The Choke
The Kansas City Chiefs had a 21-3 lead and a 97% chance of winning over the Cincinnati Bengals at the end of the first half of the AFC championship game. They were also down on the two yard line with five seconds left after some unsuccessful attempts to score, and it was fourth down. Inexplicably, the quarterback, Patrick Mahomes—who is extolled as the next Tom Brady—threw a pass not into the end zone but into the playing field, where his teammate was tackled as time ran out. It seemed odd, if not fatal with that lead. But at the end of regulation time, with the Chiefs now down by three points and time running out at the five yard line, they called more bizarre plays, and had to settle for a tying field goal. Mahomes looked as if he belonged in a schoolyard, not on a professional football field.
They even won the coin flip in overtime (which means they had a 90% chance of winning) but threw an interception, couldn’t stop the Bengals, and lost the game and a chance at the Super Bowl. Throughout all of this, Chiefs’ coach Andy Reid, who is 63 but seems 20 years older than I am, looked frozen in time, uncertain of what to do and, indeed, didn’t do much.
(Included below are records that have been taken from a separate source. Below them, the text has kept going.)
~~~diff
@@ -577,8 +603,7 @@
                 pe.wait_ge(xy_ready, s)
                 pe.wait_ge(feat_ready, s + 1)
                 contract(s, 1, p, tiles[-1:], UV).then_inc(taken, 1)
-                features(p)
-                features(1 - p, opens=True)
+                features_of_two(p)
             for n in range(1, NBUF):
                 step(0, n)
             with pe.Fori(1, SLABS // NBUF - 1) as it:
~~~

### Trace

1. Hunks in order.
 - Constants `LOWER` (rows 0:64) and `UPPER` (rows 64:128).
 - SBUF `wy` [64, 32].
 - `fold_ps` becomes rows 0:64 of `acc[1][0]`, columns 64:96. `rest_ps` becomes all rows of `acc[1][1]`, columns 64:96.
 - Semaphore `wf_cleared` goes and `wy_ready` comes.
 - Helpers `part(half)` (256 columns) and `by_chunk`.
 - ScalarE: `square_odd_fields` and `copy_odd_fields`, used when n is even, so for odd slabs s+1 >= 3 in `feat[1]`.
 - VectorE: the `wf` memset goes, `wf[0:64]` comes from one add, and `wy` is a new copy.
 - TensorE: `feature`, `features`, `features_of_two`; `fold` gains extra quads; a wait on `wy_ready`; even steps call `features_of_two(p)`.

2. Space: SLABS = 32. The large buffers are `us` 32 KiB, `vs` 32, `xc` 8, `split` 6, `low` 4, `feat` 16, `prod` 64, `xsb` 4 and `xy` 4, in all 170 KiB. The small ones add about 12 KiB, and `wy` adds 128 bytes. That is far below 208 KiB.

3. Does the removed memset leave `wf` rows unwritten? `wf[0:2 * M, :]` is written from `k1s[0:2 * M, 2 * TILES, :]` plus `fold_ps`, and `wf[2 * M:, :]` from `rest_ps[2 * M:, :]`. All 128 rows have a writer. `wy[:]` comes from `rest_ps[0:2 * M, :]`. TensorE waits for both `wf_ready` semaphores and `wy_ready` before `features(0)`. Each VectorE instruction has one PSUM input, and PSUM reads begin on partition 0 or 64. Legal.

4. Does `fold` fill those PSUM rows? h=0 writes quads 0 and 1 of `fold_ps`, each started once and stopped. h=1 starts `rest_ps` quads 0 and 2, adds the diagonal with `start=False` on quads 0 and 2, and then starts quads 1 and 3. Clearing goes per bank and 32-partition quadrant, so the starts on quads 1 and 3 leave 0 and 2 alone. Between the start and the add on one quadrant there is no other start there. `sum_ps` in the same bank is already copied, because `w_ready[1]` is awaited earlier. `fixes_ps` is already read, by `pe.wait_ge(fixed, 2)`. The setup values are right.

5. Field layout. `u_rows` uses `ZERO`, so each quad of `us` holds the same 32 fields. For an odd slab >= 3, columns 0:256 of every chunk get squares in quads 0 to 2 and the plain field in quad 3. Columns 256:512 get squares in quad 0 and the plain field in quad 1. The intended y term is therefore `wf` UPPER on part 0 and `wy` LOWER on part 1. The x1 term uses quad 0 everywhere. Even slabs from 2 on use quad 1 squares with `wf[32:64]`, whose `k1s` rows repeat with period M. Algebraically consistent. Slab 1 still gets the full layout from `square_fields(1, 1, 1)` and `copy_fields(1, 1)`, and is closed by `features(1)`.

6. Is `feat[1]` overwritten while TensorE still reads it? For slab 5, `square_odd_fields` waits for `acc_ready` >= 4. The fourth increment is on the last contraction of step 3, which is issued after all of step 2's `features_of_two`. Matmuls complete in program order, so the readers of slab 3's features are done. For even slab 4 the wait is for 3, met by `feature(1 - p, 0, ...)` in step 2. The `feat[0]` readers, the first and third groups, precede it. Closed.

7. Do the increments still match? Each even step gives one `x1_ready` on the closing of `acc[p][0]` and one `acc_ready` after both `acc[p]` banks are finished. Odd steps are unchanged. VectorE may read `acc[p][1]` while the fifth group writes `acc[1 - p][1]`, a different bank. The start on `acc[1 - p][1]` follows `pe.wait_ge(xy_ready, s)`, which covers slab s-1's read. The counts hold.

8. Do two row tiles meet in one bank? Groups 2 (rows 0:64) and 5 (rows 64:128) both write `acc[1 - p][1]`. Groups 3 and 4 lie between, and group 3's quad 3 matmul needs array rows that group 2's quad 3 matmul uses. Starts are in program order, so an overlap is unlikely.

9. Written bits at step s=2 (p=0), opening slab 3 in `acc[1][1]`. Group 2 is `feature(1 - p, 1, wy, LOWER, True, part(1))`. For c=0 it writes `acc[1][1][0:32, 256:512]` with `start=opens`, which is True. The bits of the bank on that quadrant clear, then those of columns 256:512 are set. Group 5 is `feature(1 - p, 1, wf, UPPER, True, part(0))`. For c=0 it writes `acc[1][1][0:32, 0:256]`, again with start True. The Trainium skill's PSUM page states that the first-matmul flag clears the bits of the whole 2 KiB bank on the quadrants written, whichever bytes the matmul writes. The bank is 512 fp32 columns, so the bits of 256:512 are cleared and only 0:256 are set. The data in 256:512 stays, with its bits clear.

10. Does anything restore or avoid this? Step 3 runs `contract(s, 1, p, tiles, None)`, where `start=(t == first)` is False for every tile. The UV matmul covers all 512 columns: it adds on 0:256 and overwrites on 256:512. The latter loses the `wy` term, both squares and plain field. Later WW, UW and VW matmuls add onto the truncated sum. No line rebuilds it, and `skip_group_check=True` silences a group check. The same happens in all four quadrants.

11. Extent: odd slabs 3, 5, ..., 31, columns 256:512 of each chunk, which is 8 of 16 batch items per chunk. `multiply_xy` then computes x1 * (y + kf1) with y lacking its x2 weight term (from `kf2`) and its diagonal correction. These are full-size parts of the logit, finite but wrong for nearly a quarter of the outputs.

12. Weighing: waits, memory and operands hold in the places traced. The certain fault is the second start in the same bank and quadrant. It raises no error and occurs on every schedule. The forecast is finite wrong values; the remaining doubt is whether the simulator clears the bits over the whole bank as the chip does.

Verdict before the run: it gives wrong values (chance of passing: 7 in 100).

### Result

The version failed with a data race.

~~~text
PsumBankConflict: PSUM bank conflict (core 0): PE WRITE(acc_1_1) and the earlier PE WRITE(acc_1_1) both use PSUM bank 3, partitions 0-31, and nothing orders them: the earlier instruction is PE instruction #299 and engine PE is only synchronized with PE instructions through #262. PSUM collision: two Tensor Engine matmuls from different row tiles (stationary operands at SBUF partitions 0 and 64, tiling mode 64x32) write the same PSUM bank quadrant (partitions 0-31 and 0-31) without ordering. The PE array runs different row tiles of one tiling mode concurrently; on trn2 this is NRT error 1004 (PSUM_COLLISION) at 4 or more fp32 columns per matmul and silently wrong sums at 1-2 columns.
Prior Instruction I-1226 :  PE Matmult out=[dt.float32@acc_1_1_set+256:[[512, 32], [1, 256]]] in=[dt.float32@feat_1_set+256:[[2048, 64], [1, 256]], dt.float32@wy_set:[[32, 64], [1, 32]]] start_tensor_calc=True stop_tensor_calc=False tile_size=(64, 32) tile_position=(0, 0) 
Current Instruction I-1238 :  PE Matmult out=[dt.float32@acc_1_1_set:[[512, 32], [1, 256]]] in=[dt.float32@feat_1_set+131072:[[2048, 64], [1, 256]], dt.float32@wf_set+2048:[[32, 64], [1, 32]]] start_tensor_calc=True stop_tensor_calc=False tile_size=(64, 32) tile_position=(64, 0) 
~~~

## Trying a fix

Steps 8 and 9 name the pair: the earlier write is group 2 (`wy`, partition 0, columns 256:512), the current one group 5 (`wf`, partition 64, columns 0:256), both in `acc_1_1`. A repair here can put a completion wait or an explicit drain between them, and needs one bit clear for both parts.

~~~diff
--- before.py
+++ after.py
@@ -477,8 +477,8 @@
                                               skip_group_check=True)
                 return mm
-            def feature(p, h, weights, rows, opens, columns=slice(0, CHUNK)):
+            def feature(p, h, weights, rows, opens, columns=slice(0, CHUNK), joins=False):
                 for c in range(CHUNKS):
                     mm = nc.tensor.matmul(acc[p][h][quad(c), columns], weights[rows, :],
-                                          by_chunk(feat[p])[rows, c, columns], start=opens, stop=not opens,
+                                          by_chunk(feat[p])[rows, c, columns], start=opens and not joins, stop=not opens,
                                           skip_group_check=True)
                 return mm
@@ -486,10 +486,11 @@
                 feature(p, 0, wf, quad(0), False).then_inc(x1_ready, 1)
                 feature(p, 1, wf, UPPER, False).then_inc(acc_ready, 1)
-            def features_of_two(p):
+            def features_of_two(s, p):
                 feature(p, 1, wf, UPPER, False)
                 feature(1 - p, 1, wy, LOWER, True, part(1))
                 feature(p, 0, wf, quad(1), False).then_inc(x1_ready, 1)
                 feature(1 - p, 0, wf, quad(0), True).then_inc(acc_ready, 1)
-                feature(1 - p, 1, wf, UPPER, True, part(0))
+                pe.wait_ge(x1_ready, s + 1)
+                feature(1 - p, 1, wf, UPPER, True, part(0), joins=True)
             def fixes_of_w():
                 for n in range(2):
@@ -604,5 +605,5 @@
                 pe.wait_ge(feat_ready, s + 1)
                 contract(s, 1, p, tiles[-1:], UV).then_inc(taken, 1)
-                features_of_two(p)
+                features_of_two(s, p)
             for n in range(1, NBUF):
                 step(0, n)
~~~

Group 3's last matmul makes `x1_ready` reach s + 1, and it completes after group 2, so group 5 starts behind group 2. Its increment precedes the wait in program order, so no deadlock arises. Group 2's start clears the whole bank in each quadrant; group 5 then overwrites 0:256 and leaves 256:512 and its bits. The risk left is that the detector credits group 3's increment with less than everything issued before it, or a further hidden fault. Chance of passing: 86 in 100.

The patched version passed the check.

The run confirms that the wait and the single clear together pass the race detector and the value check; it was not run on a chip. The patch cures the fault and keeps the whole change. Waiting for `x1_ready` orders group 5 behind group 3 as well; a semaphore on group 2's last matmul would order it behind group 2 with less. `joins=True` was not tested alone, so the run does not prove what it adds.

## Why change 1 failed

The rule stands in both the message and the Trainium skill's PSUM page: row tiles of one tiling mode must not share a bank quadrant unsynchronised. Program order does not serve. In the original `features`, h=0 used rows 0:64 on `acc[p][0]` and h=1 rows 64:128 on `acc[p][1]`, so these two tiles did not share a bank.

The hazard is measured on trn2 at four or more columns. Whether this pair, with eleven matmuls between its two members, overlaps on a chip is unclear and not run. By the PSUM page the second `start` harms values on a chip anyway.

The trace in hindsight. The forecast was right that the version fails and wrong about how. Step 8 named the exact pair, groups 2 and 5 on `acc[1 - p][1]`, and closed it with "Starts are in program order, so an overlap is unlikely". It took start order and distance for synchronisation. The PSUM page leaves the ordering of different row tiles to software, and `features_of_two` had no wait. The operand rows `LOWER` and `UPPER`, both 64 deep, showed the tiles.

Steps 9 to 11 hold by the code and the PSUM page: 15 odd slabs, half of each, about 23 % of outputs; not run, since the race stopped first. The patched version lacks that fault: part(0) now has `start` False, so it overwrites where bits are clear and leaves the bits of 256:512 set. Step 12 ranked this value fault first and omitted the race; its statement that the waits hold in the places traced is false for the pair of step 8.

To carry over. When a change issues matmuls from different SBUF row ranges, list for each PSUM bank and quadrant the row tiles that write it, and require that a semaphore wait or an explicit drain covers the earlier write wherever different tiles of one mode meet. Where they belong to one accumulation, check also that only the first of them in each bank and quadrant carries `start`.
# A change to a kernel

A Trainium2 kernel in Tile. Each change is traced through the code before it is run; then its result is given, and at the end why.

This was a colossal “choke” by any measure. It’s caused when you start believing your own press clippings, you don’t think the other side can ever manage to figure out what you’re doing. you improvise out of arrogance, and you don’t think ahead. Mahomes is supposed to be the second coming of Tom Brady. But Brady brings his teams back, he doesn’t throw games away.
Whenever I enter a room and people point at me or begin to obviously chat, I’ve stopped thinking that I’m recognized or seen as a celebrity. Because, inevitably, someone comes over and asks, “Aren’t you Marie Weiss’s husband?”